In
a paper published this week on arXiv, Dann van Berkel mentions the famous proof (or joke, depending on how you view things) that all natural numbers are interesting. Essentially, if there are uninteresting natural numbers, consider the smallest such uninteresting number (which is guaranteed to exist, since the naturals are well-ordered). This number, because it is the smallest uninteresting number, is interesting, providing us with a contradiction.
As
Wikipedia points out,
Nathaniel Johnson has given a slightly different formulation of the question, that seems more objective, and yet also more paradoxical. And currently, this formulation actually produces 'uninteresting' numbers. The formulation goes something like this:
A number is interesting if and only if it belongs to an interesting sequence.
The Online Encyclopedia of Integer Sequences (OEIS) contains all interesting sequences.
Consequently, the numbers that do not appear in OEIS are uninteresting.
This gives us (as of last week, according to Johnson) that the number
12407 is currently the smallest uninteresting natural number.
Unfortunately, the sequence of uninteresting numbers seems interesting, and should be considered for inclusion in OEIS... but this would contradict its definition. So far, the sequence has not been included, so it still exists.
Does this formulation give a proof that OEIS cannot contain all interesting sequences? I think there are probably a bunch of statements we can generate with this sort of "interesting" logic, such as:
If an encyclopedia contains all interesting sequences, then every natural number must occur at least once in the encyclopedia.
But then again, you could argue that any number that occurs only once is interesting, and that the sequence of these once-occurring numbers is interesting also, causing them to be included again... In any case, this way of thinking about "interesting numbers" shows a lot of affinity with the
Barber paradox,
Russell's paradox, and other classics.
But van Berkel was not discussing uninteresting numbers in his paper, but rather a particularly interesting number, 3435.

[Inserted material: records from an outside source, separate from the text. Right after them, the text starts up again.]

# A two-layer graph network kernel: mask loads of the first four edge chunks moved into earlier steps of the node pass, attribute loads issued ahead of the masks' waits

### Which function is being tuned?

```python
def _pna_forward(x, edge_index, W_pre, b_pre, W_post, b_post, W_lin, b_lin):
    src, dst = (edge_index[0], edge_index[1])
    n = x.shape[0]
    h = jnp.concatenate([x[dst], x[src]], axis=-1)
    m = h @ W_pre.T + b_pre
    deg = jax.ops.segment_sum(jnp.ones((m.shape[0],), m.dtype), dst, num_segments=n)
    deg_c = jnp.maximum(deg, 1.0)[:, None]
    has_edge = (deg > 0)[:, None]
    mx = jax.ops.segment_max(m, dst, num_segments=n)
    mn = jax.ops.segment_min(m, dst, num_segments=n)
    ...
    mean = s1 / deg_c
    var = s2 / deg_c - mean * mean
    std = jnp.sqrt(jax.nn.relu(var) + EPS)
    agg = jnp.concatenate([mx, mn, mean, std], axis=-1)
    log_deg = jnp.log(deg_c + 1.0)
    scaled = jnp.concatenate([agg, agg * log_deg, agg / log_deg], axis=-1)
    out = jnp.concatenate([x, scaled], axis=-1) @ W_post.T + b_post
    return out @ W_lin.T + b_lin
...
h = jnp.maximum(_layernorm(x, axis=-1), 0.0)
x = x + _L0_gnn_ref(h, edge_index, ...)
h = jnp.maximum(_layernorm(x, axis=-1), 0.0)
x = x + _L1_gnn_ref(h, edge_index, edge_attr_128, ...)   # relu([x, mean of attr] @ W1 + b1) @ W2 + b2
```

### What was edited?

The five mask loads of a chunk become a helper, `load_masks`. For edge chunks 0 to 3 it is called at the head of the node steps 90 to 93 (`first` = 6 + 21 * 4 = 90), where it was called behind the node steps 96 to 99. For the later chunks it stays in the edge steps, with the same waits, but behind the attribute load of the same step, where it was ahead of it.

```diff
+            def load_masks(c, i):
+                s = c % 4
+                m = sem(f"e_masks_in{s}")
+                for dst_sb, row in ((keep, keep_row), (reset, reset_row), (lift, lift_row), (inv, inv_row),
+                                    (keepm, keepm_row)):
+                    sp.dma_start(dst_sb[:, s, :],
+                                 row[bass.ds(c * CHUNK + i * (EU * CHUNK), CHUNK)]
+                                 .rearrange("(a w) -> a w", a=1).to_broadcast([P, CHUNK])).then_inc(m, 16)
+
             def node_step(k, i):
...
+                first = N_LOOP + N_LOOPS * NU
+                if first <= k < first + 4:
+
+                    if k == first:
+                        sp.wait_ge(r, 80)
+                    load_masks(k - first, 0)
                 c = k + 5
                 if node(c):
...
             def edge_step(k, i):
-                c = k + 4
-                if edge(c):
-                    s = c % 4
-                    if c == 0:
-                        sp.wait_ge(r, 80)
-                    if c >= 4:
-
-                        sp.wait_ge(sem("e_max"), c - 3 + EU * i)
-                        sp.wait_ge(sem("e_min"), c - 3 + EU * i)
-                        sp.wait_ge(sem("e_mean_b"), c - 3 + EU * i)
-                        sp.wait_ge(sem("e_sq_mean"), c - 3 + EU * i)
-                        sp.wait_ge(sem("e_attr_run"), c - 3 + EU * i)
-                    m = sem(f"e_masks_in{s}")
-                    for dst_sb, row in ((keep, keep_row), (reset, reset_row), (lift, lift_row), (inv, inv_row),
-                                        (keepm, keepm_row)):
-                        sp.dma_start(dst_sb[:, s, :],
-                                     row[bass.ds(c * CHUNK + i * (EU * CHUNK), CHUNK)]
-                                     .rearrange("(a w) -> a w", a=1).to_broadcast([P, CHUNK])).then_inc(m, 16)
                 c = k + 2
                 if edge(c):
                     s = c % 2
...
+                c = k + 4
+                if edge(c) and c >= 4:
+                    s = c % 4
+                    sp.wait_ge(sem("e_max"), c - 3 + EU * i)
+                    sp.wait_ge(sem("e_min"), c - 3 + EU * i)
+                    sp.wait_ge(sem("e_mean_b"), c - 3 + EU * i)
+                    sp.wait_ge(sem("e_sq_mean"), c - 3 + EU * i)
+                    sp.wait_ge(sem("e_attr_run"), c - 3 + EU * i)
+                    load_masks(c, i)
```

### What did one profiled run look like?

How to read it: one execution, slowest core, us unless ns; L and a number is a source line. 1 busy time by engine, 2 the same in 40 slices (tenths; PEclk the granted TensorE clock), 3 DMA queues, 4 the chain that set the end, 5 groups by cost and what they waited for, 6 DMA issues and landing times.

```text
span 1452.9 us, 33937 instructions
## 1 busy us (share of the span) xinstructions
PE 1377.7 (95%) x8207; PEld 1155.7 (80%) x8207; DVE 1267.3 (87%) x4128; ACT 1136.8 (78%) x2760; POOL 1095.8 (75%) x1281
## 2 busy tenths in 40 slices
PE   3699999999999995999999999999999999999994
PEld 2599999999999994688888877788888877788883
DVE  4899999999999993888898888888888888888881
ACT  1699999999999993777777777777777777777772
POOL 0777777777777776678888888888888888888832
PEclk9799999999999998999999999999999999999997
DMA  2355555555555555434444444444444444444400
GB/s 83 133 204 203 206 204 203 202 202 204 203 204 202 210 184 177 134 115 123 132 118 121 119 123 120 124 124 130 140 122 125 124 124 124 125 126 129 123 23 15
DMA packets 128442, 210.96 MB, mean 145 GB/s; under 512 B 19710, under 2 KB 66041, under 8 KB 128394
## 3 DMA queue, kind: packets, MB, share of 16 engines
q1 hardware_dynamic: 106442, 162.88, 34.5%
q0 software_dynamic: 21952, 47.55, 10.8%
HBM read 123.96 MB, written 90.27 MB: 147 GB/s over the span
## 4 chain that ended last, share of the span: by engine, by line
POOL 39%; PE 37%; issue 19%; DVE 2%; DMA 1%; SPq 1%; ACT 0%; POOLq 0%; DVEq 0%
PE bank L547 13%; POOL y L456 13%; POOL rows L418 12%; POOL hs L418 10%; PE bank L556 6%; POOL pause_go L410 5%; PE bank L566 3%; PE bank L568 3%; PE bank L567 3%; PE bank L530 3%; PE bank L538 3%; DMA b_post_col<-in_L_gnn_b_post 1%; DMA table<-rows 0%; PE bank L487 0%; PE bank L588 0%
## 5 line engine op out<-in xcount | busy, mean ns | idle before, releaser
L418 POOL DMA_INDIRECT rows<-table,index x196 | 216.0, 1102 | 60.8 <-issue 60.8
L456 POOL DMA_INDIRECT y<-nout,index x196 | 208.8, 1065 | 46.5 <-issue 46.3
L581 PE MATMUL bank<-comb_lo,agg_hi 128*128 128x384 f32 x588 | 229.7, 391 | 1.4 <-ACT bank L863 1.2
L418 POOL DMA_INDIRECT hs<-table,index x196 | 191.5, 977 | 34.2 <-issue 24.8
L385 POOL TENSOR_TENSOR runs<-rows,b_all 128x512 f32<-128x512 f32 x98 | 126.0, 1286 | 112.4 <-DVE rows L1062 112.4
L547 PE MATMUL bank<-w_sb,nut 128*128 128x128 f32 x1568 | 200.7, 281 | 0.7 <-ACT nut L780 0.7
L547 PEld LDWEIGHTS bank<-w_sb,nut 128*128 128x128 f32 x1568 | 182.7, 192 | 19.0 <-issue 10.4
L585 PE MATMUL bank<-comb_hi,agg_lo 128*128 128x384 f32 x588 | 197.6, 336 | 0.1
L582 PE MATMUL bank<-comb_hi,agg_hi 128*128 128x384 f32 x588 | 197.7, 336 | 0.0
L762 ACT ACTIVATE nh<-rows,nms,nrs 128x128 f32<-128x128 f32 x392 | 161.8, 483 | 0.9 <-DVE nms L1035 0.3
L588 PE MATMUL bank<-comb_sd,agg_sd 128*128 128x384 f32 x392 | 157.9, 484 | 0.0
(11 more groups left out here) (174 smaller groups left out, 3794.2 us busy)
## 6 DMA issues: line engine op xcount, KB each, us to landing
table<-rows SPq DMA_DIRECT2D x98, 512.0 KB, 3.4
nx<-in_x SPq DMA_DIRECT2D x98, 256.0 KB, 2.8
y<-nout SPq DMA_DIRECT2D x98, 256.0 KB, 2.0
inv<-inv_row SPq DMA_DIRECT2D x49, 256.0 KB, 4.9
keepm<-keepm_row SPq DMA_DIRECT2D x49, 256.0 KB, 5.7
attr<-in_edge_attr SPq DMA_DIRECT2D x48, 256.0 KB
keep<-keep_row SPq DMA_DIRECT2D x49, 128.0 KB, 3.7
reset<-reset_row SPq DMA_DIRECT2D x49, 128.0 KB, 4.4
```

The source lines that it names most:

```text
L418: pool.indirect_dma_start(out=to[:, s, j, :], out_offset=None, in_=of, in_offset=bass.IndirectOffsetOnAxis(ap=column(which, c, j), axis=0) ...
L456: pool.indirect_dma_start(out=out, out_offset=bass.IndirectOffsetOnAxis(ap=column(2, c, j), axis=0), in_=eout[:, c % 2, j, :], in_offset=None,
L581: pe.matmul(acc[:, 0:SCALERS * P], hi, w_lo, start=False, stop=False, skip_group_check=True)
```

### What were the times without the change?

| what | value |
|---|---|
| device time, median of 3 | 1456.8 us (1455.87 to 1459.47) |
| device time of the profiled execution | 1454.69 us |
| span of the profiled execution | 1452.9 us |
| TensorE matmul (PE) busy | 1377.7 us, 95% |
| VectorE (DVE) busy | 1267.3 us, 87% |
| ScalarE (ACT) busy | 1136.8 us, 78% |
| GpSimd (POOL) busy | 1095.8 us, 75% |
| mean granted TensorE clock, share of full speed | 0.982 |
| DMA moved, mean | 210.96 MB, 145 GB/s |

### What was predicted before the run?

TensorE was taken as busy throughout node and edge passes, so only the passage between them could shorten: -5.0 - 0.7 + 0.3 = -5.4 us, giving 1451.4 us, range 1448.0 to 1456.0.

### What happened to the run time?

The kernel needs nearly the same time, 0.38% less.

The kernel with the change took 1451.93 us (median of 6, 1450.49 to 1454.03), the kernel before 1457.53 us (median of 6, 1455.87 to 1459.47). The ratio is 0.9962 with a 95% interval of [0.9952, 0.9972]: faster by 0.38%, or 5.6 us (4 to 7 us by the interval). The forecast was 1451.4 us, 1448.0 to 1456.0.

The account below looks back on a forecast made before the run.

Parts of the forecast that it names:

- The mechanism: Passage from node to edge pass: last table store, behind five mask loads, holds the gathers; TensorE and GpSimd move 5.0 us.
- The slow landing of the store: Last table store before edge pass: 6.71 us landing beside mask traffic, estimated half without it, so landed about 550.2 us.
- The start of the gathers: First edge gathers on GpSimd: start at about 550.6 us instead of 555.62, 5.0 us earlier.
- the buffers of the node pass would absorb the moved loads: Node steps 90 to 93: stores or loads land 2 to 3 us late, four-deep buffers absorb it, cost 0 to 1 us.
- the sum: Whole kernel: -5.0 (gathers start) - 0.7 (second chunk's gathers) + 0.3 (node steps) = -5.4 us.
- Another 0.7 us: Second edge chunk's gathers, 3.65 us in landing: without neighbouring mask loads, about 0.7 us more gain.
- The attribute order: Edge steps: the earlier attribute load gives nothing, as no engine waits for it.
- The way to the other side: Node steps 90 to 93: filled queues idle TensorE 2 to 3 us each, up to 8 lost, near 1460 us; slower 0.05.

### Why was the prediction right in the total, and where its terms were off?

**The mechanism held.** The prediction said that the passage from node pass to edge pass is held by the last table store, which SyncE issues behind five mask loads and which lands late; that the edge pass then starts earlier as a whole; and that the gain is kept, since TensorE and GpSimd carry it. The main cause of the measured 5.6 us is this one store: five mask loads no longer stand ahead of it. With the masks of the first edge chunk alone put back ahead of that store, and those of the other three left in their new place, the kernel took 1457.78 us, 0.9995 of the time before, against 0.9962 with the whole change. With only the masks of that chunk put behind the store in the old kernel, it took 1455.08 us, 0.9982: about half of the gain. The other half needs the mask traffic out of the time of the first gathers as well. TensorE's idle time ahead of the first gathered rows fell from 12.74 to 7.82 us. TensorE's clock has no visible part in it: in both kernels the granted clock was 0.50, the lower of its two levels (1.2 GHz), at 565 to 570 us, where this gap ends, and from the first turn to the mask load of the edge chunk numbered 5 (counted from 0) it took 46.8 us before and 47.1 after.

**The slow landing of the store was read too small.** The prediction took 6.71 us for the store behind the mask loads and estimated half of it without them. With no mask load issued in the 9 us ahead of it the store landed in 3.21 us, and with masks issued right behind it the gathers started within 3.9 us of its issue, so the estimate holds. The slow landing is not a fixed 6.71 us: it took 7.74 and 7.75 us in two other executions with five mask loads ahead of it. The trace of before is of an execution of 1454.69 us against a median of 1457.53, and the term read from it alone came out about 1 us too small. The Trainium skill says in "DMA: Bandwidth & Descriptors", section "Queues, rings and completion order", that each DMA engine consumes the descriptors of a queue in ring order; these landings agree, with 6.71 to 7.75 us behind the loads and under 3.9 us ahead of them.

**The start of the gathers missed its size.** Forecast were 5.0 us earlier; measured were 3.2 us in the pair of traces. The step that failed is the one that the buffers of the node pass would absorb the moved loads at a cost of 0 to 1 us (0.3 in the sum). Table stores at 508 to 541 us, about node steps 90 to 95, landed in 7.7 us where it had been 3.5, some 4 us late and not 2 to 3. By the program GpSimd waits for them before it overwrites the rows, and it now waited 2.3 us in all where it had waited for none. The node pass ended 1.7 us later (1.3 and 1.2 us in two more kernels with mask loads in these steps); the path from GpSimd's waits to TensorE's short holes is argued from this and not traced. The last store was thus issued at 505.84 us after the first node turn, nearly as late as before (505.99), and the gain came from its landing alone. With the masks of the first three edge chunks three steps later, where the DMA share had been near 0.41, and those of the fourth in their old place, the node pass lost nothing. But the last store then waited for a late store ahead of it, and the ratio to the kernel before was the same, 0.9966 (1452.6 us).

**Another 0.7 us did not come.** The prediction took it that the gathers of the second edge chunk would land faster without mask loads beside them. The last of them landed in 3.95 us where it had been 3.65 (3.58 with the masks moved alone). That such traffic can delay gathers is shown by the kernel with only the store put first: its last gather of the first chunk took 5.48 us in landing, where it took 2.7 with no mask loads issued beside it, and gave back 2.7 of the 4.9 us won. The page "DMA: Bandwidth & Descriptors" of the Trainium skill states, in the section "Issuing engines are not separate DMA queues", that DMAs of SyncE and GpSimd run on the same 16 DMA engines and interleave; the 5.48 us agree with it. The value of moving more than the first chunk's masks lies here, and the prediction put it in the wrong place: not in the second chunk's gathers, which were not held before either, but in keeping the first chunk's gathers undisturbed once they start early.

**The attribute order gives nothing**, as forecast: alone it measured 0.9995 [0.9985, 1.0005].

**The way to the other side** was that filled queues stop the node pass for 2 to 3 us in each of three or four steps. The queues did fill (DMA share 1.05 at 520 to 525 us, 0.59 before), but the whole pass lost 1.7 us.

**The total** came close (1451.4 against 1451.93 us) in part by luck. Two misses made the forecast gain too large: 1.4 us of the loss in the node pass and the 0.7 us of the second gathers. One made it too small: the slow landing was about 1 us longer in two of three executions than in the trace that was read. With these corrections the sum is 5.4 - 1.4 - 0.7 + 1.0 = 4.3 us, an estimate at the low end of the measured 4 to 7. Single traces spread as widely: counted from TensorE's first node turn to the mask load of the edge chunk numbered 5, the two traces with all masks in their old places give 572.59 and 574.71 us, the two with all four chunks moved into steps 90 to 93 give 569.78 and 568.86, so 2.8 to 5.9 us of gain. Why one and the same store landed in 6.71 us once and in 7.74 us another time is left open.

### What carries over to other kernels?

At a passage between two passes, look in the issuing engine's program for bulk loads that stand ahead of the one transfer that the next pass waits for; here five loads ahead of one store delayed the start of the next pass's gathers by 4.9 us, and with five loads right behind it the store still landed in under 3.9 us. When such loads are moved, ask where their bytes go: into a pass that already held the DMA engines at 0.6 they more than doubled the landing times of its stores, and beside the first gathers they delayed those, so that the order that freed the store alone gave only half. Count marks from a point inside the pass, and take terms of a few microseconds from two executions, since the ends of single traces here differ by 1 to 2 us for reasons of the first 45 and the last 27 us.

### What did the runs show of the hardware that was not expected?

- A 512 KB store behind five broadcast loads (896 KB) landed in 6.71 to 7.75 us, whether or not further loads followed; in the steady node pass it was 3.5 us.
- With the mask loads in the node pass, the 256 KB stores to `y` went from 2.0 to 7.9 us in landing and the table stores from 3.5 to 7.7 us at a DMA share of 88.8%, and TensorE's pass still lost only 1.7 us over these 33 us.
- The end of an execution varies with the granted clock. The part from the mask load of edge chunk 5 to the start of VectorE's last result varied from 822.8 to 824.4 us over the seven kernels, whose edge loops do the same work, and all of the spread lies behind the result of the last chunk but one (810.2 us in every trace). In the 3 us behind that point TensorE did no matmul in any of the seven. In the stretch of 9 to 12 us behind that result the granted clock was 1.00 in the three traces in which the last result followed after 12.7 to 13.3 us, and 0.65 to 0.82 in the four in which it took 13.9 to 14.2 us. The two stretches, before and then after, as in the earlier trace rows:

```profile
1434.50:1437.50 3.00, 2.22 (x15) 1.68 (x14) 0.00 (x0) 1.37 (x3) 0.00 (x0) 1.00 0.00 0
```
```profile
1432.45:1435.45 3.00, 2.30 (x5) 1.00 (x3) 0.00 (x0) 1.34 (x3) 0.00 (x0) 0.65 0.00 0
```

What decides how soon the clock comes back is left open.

If you take a natural number and calculate the sum of its digits raised to themselves, you get another natural number. Can this operation ever give you the original number back? Yes. Consider the number 1, which has a single digit, 1, when raised to itself gives 1^1=1. Here are some other calculations:
n ... sum of digits raised to themselves
1 ... 1^1 = 1
2 ... 2^2 = 4
3 ... 3^3 = 27
4 ... 4^4 = 256
5 ... 5^5 = 3125
6 ... 6^6 = 46656
7 ... 7^7 = 823543
8 ... 8^8 = 16777216
9 ... 9^9 = 387420489
10 ... 1^1 + 0^1 = 2
11 ... 1^1 + 1^1 = 2
12 ... 1^1 + 2^2 = 5
13 ... 1^1 + 3^3 = 28
14 ... 1^1 + 4^4 = 257
15 ... 1^1 + 5^5 = 3126
16 ... 1^1 + 6^6 = 46657
17 ... 1^1 + 7^7 = 823544
18 ... 1^1 + 8^8 = 16777217
19 ... 1^1 + 9^9 = 387420490
20 ... 2^1 + 0^0 = 5
21 ... 2^1 + 1^1 = 5
If we call this function $\theta(n)$, do we ever get another number than 1 that is a fixed point for $ \theta(n)$? Well, yes, and 3435 provides us with the next example:
\[3435 = 3^3 + 4^4 + 3^3 + 5^5\]
The graph below shows a plot of theta for
n up to 5000 - the two fixed points that are found in this range, 1 and 3435, are shown as blue squares (data file
here). The huge scale on the y-axis makes the graph look more constant in places than it really is.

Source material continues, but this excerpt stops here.